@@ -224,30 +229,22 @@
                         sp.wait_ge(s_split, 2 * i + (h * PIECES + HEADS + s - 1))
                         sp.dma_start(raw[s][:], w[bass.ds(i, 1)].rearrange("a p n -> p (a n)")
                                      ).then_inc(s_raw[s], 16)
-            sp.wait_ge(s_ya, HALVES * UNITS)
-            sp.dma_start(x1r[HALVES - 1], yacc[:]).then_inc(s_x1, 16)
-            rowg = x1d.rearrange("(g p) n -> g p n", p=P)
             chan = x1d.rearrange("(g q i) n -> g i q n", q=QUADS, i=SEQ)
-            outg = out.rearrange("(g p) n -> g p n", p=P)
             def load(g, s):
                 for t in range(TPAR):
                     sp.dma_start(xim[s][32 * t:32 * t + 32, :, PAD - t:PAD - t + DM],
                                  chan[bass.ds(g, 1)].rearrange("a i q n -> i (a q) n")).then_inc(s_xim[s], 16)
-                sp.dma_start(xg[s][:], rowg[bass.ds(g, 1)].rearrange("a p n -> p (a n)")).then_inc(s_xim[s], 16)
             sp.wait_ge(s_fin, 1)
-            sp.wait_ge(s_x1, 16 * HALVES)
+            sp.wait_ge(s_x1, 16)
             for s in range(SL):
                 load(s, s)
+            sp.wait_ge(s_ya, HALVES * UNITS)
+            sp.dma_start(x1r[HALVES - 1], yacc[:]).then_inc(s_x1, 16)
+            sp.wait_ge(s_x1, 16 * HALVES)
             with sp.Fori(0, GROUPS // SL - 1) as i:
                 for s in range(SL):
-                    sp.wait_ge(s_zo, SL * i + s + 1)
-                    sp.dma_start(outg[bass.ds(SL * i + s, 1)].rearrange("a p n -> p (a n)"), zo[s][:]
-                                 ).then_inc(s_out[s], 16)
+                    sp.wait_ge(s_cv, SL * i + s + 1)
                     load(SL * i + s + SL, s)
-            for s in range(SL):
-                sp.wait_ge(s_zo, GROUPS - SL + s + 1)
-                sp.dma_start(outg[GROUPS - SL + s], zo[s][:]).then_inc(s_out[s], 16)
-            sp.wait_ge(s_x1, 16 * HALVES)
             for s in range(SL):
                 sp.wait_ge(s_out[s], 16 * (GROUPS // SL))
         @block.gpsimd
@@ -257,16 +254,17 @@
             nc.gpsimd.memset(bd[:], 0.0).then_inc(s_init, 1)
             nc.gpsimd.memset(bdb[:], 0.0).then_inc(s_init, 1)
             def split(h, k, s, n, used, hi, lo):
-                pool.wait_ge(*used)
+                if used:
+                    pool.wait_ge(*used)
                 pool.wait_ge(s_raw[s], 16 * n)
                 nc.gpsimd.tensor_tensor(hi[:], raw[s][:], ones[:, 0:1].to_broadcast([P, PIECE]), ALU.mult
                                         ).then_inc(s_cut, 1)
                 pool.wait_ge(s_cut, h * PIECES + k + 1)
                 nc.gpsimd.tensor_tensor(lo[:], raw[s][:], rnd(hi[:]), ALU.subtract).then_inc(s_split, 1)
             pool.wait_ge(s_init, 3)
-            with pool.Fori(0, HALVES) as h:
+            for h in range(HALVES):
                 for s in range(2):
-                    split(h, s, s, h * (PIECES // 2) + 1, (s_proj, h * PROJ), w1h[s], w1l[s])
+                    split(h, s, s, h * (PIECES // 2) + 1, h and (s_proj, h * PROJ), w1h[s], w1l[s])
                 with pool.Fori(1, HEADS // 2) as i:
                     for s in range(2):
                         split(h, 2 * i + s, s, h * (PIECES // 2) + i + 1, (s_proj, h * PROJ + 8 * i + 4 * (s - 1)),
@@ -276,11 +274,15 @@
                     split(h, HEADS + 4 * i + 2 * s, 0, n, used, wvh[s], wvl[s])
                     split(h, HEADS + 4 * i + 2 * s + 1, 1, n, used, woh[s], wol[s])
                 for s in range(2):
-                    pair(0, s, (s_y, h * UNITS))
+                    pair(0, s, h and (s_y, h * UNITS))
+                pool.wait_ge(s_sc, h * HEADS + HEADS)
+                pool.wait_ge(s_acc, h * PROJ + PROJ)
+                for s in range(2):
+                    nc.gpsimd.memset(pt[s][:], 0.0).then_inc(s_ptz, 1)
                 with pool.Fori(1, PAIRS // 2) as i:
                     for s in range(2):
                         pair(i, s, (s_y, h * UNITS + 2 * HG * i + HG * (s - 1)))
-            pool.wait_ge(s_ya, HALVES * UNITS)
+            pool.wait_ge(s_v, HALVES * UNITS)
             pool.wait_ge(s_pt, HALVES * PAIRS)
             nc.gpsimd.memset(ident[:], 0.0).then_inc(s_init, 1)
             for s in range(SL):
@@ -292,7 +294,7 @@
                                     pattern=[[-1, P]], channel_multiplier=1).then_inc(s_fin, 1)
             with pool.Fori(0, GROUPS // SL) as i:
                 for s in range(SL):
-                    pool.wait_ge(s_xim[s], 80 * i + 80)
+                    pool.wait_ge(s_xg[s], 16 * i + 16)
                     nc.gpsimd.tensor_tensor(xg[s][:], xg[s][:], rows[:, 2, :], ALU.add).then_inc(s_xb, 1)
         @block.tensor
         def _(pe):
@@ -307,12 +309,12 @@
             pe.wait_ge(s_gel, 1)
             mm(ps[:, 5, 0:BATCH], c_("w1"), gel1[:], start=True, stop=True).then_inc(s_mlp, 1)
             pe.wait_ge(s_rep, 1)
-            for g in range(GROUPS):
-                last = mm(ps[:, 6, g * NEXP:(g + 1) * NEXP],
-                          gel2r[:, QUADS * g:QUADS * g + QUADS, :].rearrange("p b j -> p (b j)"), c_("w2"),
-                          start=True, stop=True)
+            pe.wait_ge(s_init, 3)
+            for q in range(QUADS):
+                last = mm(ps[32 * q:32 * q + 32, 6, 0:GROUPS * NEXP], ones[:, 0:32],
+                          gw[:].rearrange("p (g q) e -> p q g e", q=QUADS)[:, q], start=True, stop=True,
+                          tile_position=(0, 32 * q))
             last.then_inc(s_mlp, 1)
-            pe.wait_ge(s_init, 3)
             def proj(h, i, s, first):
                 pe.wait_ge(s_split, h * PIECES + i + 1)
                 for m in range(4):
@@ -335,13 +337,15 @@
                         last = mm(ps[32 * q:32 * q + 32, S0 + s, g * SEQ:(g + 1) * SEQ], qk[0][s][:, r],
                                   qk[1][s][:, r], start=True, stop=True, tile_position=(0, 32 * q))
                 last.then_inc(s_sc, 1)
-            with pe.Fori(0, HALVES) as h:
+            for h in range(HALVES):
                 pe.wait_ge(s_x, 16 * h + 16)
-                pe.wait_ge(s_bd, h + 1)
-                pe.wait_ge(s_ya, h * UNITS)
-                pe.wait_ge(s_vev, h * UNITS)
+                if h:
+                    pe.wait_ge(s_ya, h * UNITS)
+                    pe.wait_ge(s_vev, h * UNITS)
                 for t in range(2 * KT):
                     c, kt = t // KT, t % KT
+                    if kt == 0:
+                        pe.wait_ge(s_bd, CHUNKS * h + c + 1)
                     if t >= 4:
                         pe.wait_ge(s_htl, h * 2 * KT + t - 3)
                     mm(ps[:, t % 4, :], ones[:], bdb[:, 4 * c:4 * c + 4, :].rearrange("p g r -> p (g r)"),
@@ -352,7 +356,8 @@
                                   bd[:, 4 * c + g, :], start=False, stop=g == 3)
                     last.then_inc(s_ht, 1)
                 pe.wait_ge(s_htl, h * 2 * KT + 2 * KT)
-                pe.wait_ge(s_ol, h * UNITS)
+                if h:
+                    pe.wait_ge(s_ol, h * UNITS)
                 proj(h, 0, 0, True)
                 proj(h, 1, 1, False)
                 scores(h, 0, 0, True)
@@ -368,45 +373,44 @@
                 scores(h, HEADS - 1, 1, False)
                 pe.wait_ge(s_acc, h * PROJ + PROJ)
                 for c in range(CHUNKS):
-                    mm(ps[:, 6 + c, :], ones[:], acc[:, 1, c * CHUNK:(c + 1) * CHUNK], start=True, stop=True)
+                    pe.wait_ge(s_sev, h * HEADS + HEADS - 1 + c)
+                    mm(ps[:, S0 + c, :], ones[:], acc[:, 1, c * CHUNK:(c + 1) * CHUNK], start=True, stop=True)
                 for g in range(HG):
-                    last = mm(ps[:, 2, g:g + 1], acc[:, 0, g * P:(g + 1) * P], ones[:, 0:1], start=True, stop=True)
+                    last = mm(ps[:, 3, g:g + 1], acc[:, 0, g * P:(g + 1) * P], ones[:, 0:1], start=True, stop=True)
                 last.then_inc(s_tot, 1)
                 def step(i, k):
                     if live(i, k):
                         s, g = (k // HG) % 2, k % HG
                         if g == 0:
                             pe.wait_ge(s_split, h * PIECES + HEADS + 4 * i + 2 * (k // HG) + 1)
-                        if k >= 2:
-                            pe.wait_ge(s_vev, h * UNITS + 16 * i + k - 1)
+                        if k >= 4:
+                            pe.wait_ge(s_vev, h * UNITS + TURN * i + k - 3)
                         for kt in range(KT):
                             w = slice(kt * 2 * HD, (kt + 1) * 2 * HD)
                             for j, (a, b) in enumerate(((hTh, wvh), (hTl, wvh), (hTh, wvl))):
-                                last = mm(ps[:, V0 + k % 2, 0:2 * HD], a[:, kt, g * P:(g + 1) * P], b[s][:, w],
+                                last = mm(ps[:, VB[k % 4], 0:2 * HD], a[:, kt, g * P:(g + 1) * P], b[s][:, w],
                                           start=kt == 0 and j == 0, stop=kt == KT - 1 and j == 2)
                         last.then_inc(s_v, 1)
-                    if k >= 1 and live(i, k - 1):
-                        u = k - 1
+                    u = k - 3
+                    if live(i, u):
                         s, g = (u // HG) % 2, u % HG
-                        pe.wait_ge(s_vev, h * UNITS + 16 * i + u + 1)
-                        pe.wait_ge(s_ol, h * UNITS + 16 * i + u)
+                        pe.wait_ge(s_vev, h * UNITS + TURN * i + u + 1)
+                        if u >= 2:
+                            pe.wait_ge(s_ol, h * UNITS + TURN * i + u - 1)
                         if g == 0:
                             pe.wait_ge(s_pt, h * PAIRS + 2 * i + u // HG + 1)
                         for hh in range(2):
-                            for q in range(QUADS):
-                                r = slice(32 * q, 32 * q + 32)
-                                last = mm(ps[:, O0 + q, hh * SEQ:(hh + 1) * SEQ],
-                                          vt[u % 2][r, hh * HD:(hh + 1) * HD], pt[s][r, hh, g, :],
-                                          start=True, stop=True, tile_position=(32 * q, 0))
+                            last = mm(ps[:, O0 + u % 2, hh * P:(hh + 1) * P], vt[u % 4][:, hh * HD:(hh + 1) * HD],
☆ ☆ ☆ ☆
Assigned task
For the string "stop", filter the data and copy out each line where it occurs.

Task result
             mm(ps[:, 5, 0:BATCH], c_("w1"), gel1[:], start=True, stop=True).then_inc(s_mlp, 1)
-                          start=True, stop=True)
+                          gw[:].rearrange("p (g q) e -> p q g e", q=QUADS)[:, q], start=True, stop=True,
                                   qk[1][s][:, r], start=True, stop=True, tile_position=(0, 32 * q))
                                   bd[:, 4 * c + g, :], start=False, stop=g == 3)
-                    mm(ps[:, 6 + c, :], ones[:], acc[:, 1, c * CHUNK:(c + 1) * CHUNK], start=True, stop=True)
+                    mm(ps[:, S0 + c, :], ones[:], acc[:, 1, c * CHUNK:(c + 1) * CHUNK], start=True, stop=True)
-                    last = mm(ps[:, 2, g:g + 1], acc[:, 0, g * P:(g + 1) * P], ones[:, 0:1], start=True, stop=True)
+                    last = mm(ps[:, 3, g:g + 1], acc[:, 0, g * P:(g + 1) * P], ones[:, 0:1], start=True, stop=True)
                                           start=kt == 0 and j == 0, stop=kt == KT - 1 and j == 2)
-                                          start=True, stop=True, tile_position=(32 * q, 0))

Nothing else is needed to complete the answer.